“Female Half-Nude with Pearl Necklace” (1934) by Hans Hassenteufel (German, 1887-1943)
Hans Hassenteufel was a German painter creating many portraits and female nudes, often using the Orientalist style. He occasionally painted landscape and still-life.
A portrait format image of a semi-nude female, topless with a pearl necklace. It has a deep red plane indistinct backdrop with no defining features to suggest the space. One hand holds the necklace between the fingers at the centre of the chest just below the breasts.
Her other arm is held up with the lower arm cradling the head at the back. She rests against some exotic shiny material and on her head is set an oriental-looking headpiece covering the head with exposed long flowing black hair. Her breasts are exposed. She has a plain face with red lips and she looks directly out toward the viewer. The pose has an eroticised ‘come-hither’ look as she openly displays her pert full breasts. Her uplifted arm emphasises the eroticism and sense of bodily display. She teasingly holds the snaking long pearl necklace between the breasts and the length of the necklace loops down around the body and neck encircling and emphasising the displayed breasts.

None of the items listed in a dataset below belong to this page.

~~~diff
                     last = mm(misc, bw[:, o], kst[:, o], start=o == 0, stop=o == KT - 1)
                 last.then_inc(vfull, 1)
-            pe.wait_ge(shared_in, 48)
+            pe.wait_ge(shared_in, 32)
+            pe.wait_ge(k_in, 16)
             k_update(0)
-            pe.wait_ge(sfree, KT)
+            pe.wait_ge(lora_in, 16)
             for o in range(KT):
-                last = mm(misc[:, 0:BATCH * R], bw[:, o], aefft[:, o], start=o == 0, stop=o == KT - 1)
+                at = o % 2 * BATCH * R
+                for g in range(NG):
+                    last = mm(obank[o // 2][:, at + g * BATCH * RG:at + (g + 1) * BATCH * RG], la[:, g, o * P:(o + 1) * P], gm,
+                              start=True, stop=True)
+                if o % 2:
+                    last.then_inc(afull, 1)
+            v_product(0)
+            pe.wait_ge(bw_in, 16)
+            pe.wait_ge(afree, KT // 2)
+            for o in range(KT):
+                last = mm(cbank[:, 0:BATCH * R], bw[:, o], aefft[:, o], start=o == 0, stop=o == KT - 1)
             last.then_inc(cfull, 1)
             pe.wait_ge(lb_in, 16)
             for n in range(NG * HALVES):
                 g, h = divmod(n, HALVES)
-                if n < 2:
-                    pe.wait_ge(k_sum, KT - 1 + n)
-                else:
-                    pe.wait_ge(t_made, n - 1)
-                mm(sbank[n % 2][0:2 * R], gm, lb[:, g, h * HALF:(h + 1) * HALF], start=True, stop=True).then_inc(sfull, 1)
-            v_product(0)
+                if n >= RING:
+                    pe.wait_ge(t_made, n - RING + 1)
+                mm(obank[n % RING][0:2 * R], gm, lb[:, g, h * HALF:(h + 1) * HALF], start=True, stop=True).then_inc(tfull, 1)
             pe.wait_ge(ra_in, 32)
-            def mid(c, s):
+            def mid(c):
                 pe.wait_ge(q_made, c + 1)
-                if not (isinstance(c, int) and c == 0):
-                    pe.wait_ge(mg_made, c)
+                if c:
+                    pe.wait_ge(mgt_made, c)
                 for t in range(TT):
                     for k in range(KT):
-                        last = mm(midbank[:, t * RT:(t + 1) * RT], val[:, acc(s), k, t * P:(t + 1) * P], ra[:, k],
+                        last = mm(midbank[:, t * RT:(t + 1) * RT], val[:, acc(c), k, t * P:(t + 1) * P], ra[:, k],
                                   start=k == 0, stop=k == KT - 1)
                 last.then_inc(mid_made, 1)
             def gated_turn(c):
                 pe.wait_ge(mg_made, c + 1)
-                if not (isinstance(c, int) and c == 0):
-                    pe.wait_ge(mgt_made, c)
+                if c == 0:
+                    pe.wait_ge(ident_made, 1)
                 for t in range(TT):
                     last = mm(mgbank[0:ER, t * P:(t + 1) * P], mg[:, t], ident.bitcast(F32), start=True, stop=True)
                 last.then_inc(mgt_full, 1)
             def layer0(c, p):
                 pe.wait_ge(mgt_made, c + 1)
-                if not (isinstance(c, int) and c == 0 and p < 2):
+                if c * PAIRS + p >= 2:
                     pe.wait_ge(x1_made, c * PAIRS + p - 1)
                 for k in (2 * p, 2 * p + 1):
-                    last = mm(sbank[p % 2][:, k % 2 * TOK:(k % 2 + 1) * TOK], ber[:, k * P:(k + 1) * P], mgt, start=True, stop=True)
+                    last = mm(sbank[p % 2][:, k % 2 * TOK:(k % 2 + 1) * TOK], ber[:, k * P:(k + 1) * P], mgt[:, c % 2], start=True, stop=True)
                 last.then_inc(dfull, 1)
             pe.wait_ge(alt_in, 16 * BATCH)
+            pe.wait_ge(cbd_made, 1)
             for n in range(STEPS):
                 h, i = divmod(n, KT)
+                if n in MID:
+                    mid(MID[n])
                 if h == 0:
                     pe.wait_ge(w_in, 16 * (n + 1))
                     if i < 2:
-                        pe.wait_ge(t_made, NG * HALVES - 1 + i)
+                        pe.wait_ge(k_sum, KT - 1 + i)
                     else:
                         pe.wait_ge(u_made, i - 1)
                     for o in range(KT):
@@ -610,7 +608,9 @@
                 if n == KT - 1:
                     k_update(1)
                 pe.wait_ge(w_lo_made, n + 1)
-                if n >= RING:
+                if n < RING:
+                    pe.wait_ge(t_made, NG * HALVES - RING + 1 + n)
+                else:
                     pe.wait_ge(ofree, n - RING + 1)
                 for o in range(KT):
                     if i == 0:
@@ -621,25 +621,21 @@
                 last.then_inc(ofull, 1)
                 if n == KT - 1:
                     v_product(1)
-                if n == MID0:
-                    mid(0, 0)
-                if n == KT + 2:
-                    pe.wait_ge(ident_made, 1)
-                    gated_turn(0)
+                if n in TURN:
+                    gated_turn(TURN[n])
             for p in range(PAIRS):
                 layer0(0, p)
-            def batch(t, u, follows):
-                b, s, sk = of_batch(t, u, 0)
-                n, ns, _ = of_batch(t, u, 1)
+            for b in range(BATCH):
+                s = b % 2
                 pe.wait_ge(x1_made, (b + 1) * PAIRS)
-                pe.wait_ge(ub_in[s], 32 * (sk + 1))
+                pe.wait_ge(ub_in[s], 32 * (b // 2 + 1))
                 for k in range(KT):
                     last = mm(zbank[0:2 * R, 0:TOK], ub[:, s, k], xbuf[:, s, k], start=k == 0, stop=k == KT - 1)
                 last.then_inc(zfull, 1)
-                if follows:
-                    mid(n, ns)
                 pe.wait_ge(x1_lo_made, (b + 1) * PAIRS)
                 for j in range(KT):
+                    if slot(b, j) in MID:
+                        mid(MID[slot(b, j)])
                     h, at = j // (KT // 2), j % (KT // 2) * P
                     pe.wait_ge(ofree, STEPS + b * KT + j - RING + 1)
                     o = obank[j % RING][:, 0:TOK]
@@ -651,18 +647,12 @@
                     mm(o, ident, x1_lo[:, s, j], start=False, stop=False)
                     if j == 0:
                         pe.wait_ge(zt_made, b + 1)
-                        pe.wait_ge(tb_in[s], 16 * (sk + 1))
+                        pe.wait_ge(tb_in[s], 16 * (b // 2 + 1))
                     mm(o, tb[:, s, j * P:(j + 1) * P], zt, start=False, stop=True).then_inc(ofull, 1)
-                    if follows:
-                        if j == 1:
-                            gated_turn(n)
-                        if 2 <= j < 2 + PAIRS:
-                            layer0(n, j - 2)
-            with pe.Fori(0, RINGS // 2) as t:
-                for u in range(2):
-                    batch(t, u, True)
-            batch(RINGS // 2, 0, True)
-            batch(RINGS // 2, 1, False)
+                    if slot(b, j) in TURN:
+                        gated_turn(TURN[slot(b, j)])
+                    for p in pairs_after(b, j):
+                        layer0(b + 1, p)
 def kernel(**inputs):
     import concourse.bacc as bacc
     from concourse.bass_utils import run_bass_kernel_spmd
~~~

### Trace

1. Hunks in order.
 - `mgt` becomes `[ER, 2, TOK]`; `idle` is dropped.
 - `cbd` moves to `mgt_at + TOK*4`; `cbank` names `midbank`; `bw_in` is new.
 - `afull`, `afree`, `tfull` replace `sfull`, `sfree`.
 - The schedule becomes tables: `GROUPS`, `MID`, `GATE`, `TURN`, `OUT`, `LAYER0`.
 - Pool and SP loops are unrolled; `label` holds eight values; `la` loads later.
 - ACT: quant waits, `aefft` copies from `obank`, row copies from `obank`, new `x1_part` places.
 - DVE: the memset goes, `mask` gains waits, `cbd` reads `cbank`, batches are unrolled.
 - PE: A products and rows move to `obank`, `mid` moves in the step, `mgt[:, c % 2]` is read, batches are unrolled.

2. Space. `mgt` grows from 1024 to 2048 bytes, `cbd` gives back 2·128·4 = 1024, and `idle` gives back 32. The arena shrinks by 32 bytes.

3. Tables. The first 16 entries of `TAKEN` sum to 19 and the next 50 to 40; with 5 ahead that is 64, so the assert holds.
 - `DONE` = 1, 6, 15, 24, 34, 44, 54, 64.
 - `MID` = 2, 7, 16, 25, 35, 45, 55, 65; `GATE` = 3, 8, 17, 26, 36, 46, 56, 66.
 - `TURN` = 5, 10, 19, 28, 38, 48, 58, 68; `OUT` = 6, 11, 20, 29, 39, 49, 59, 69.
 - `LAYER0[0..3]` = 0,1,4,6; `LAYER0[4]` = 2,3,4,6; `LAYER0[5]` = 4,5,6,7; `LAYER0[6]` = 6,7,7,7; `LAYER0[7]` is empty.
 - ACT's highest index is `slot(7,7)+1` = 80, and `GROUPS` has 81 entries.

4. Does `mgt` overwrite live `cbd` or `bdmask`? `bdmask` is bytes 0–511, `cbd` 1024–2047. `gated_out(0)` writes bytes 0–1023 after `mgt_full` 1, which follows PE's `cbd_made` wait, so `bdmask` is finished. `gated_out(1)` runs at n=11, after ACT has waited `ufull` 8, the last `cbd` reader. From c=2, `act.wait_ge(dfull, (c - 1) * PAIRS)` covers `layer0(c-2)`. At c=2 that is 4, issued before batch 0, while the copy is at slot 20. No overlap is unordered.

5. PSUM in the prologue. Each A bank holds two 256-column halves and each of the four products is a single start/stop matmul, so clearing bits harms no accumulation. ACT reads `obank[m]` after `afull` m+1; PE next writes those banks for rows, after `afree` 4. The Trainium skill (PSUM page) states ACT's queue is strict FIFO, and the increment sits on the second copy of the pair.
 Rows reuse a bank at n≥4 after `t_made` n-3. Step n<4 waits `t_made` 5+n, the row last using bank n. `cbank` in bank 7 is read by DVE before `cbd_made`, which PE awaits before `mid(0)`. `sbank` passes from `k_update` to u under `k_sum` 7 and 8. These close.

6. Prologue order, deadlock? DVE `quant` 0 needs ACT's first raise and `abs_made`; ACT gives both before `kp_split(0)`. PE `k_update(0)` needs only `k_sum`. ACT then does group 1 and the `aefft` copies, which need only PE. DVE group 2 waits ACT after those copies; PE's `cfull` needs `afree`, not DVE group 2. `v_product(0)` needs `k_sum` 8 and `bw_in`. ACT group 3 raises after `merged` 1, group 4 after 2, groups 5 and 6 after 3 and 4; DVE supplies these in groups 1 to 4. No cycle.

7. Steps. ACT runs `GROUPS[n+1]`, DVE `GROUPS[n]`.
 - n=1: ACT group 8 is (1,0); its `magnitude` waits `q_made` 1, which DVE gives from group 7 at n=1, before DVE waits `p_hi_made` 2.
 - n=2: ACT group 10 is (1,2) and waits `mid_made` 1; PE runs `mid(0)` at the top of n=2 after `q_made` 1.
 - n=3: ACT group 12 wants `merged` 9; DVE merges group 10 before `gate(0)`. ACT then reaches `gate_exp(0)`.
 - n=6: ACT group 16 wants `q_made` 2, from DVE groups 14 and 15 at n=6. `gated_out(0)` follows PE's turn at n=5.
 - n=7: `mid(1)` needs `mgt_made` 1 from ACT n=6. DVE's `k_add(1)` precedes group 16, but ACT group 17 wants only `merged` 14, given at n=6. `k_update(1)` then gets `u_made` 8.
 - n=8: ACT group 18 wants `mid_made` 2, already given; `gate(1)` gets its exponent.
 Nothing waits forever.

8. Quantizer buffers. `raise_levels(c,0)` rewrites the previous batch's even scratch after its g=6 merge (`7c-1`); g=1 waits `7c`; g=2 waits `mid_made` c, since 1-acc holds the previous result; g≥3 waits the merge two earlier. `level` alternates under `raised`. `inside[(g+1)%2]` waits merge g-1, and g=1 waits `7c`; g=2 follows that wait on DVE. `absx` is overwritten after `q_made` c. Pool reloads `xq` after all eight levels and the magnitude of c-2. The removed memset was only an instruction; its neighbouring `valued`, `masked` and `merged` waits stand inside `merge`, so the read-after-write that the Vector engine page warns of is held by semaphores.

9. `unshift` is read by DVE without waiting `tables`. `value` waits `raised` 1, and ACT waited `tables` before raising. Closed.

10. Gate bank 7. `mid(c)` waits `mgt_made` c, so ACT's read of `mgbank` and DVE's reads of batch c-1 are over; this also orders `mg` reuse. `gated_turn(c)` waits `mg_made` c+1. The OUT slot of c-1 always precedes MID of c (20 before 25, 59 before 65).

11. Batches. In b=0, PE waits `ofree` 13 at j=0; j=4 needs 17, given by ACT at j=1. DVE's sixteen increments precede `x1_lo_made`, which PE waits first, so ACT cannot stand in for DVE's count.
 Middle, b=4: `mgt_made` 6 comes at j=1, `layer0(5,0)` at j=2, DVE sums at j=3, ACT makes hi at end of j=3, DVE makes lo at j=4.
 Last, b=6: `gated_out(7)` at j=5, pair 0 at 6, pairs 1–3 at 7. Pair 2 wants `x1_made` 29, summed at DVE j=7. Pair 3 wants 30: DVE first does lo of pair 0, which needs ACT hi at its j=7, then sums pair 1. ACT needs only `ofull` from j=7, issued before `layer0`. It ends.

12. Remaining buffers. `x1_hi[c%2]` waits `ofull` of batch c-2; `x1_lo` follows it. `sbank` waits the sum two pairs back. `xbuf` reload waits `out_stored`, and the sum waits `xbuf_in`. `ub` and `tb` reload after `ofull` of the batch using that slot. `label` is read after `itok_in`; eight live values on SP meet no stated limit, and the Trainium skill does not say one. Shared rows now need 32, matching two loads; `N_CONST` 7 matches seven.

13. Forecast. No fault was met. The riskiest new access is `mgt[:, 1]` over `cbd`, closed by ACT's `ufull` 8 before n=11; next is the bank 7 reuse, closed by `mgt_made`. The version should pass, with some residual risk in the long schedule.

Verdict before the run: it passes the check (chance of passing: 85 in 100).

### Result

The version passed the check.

Is she a courtesan or a slave girl, enticing a potential buyer?
Orientalism was a very popular theme in painting usually with an emphasis on the luxurious life and fixation on the rather fanciful notions of the customs and exotic life in the palaces and harems from the Middle East which were usually closed off and forbidden to Western eyes. This fuelled an exotic and erotic fascination, particularly with a dualism of sexual fantasy and titillation and the moral horrors of the slave trade. There was a recurring theme of women in the harem squarely focused on the uncompromised Male Gaze demeaning women.
Although this was a specialism art genre from 19th-century academic art it was very popular in its period and remains so still as a curiosity for the breath-taking detail, realism and technical virtuosity of the paintwork.
This painting falls a little short of such deft paintwork and if I dare to say, it has some appeal with its paint handling and composition although I do find the darker tones of the visible hand a little jarring with the more natural paler skin.
Of course, with today’s rightful sensitivities to moral issues, feminism and developing female equality I find the subject matter somewhat distasteful and demeaning towards women and men.
However, it is a genre of art history and as such should not be censored from view, hidden away and condemned. History is a fact and we should learn from it and develop our thinking for the present and future. Human engagement and sexuality are confusing and certainly complex but it is a reality and as such, no subject however complex or difficult should be banned or forbidden. Artists often have unique, inciteful views and understanding of the morals and complexities of life.